▶ TASK DESCRIPTION
For each line of the data below that holds "later", copy the line.
++++ GIVEN RECORDS
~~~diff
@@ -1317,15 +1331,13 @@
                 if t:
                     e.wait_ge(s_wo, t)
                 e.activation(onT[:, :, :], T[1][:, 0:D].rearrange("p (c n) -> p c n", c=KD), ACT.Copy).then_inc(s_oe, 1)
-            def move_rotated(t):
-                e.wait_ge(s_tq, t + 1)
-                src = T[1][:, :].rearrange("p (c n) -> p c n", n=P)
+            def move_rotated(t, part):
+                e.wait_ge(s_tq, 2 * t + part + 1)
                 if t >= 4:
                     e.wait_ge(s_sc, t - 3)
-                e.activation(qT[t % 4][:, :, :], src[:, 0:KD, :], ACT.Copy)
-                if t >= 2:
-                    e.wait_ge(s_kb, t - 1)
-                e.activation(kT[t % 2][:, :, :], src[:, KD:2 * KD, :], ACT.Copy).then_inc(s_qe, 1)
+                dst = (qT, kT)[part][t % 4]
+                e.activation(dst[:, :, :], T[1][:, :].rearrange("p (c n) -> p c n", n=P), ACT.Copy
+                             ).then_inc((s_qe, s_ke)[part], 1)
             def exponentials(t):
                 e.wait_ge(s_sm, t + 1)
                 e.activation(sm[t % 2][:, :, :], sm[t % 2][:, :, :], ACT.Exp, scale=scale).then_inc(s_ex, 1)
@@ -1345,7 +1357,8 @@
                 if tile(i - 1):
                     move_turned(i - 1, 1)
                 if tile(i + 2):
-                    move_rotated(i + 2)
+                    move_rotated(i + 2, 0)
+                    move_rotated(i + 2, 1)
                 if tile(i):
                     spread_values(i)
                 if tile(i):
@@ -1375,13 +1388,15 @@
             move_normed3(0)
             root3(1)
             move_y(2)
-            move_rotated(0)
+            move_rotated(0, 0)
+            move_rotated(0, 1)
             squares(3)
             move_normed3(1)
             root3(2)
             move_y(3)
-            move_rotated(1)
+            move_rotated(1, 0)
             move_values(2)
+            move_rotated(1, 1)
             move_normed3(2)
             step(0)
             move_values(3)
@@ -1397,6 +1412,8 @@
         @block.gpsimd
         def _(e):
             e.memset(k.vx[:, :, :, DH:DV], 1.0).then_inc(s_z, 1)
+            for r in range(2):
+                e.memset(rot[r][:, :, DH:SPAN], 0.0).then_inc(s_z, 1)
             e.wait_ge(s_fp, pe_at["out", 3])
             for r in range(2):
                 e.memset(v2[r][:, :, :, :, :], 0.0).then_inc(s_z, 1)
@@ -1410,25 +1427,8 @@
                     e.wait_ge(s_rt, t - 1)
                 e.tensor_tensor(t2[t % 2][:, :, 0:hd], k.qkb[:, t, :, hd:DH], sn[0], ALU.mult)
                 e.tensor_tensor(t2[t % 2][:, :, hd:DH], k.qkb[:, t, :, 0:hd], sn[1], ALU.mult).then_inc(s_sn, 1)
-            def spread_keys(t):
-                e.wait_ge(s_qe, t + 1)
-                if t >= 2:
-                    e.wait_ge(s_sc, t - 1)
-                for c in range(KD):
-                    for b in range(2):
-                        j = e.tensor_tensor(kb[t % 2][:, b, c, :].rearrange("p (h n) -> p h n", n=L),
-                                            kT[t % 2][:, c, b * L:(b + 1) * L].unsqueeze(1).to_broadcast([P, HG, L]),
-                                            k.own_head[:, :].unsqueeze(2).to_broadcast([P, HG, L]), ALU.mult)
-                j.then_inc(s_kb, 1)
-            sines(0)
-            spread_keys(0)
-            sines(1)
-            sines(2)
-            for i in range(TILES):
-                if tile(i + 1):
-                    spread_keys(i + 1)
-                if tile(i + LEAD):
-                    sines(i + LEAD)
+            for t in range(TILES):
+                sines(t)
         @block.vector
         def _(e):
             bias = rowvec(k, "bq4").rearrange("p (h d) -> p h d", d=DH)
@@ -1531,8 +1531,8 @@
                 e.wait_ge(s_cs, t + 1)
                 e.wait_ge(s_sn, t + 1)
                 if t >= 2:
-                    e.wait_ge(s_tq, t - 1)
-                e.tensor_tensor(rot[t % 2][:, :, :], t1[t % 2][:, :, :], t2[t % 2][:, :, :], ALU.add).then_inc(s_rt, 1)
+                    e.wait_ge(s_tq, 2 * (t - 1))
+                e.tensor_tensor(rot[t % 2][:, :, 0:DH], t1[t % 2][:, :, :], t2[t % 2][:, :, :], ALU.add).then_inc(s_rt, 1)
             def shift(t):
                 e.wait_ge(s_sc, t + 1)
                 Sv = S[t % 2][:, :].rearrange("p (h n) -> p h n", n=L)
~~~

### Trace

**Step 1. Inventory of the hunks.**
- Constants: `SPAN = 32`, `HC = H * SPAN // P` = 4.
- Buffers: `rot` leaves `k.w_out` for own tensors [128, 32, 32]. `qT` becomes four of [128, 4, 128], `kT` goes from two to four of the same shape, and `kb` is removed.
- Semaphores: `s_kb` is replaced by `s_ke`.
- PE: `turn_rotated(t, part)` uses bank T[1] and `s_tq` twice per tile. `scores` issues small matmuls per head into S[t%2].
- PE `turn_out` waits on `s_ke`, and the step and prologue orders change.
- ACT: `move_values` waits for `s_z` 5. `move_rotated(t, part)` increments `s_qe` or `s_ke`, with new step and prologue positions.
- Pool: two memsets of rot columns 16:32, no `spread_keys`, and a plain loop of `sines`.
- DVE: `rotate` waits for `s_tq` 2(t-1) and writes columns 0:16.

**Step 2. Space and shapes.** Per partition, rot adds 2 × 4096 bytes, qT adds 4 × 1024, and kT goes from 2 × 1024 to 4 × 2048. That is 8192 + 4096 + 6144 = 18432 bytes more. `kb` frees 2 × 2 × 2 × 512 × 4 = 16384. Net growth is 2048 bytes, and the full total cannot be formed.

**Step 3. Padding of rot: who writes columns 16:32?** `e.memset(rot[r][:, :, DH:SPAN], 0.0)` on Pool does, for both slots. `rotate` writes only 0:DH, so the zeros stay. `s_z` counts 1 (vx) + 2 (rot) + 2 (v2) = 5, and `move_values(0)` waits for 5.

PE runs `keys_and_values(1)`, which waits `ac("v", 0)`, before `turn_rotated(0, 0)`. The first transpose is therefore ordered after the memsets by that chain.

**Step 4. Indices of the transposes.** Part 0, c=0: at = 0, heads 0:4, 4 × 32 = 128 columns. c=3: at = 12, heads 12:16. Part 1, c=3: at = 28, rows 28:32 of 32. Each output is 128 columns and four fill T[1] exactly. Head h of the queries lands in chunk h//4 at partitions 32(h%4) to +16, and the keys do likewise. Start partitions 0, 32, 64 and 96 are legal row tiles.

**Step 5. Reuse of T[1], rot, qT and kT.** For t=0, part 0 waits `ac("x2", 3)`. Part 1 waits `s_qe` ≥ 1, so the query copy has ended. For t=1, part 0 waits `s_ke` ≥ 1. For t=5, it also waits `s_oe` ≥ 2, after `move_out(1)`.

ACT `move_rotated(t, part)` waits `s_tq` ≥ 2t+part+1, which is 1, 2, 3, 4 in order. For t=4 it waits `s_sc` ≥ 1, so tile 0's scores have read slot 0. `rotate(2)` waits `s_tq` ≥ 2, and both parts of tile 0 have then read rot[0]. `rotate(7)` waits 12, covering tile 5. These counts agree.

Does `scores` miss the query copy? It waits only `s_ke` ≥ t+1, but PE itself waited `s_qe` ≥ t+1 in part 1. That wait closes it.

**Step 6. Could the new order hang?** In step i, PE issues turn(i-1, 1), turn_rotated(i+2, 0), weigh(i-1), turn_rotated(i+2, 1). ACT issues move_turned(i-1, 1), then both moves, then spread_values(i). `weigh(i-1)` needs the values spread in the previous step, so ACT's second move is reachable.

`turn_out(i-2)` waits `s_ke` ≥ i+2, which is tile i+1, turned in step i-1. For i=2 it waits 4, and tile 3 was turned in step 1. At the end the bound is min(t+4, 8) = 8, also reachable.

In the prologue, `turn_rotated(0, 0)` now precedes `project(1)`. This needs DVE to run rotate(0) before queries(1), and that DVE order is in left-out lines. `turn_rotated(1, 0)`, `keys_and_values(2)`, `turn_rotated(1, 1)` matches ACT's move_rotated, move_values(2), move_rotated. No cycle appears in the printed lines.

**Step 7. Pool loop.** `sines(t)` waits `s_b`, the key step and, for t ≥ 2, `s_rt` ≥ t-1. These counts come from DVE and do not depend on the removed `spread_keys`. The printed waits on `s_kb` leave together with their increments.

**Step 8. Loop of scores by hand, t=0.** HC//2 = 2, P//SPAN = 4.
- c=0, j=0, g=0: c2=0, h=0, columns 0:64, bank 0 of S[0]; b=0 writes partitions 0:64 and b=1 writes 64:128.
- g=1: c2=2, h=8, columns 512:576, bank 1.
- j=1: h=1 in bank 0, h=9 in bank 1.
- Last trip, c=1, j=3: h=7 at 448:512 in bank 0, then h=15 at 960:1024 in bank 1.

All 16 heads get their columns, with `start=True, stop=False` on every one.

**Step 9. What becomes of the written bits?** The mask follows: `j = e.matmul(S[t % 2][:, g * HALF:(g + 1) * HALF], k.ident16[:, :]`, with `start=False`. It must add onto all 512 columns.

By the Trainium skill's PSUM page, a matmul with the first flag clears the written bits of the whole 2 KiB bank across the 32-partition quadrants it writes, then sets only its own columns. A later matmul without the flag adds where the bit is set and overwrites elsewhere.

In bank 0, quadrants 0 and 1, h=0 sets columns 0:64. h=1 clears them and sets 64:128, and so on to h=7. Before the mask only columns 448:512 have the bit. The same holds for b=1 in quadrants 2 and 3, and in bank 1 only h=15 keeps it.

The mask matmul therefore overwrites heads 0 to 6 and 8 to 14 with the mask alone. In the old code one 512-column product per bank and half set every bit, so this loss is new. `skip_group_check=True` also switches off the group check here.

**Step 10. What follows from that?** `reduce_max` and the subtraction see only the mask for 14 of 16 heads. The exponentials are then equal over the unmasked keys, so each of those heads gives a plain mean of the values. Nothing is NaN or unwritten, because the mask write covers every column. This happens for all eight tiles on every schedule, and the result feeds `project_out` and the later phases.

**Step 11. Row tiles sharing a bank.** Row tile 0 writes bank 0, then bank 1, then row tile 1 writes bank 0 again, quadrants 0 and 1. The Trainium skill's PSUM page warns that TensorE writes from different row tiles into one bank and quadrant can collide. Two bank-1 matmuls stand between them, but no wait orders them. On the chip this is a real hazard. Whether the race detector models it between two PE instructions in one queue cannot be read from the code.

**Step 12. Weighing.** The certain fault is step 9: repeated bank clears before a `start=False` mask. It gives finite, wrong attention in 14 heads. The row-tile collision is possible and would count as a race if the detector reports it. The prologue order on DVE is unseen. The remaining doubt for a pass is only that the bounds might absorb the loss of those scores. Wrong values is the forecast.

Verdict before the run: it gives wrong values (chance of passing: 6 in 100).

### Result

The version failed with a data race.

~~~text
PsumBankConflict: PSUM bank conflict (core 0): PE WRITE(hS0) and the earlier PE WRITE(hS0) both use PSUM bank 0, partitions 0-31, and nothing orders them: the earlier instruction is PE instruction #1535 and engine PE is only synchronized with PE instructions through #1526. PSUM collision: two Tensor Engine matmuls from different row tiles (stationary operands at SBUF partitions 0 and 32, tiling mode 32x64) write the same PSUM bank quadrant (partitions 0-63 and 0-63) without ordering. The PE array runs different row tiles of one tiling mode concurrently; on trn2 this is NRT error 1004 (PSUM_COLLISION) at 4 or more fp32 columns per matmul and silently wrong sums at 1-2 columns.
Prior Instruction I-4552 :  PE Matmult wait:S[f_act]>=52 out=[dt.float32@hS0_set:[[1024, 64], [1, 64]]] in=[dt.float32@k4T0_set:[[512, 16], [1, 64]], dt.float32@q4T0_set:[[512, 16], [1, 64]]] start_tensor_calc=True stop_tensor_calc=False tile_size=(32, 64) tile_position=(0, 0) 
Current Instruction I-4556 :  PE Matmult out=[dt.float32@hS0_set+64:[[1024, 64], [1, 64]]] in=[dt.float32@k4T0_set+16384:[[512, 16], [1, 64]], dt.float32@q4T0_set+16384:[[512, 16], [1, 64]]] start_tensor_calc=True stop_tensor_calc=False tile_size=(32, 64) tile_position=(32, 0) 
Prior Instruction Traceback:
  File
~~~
++++++++
▶ TASK SOLUTION
By the Trainium skill's PSUM page, a matmul with the first flag clears the written bits of the whole 2 KiB bank across the 32-partition quadrants it writes, then sets only its own columns. A later matmul without the flag adds where the bit is set and overwrites elsewhere.
**Step 10. What follows from that?** `reduce_max` and the subtraction see only the mask for 14 of 16 heads. The exponentials are then equal over the unmasked keys, so each of those heads gives a plain mean of the values. Nothing is NaN or unwritten, because the mask write covers every column. This happens for all eight tiles on every schedule, and the result feeds `project_out` and the later phases.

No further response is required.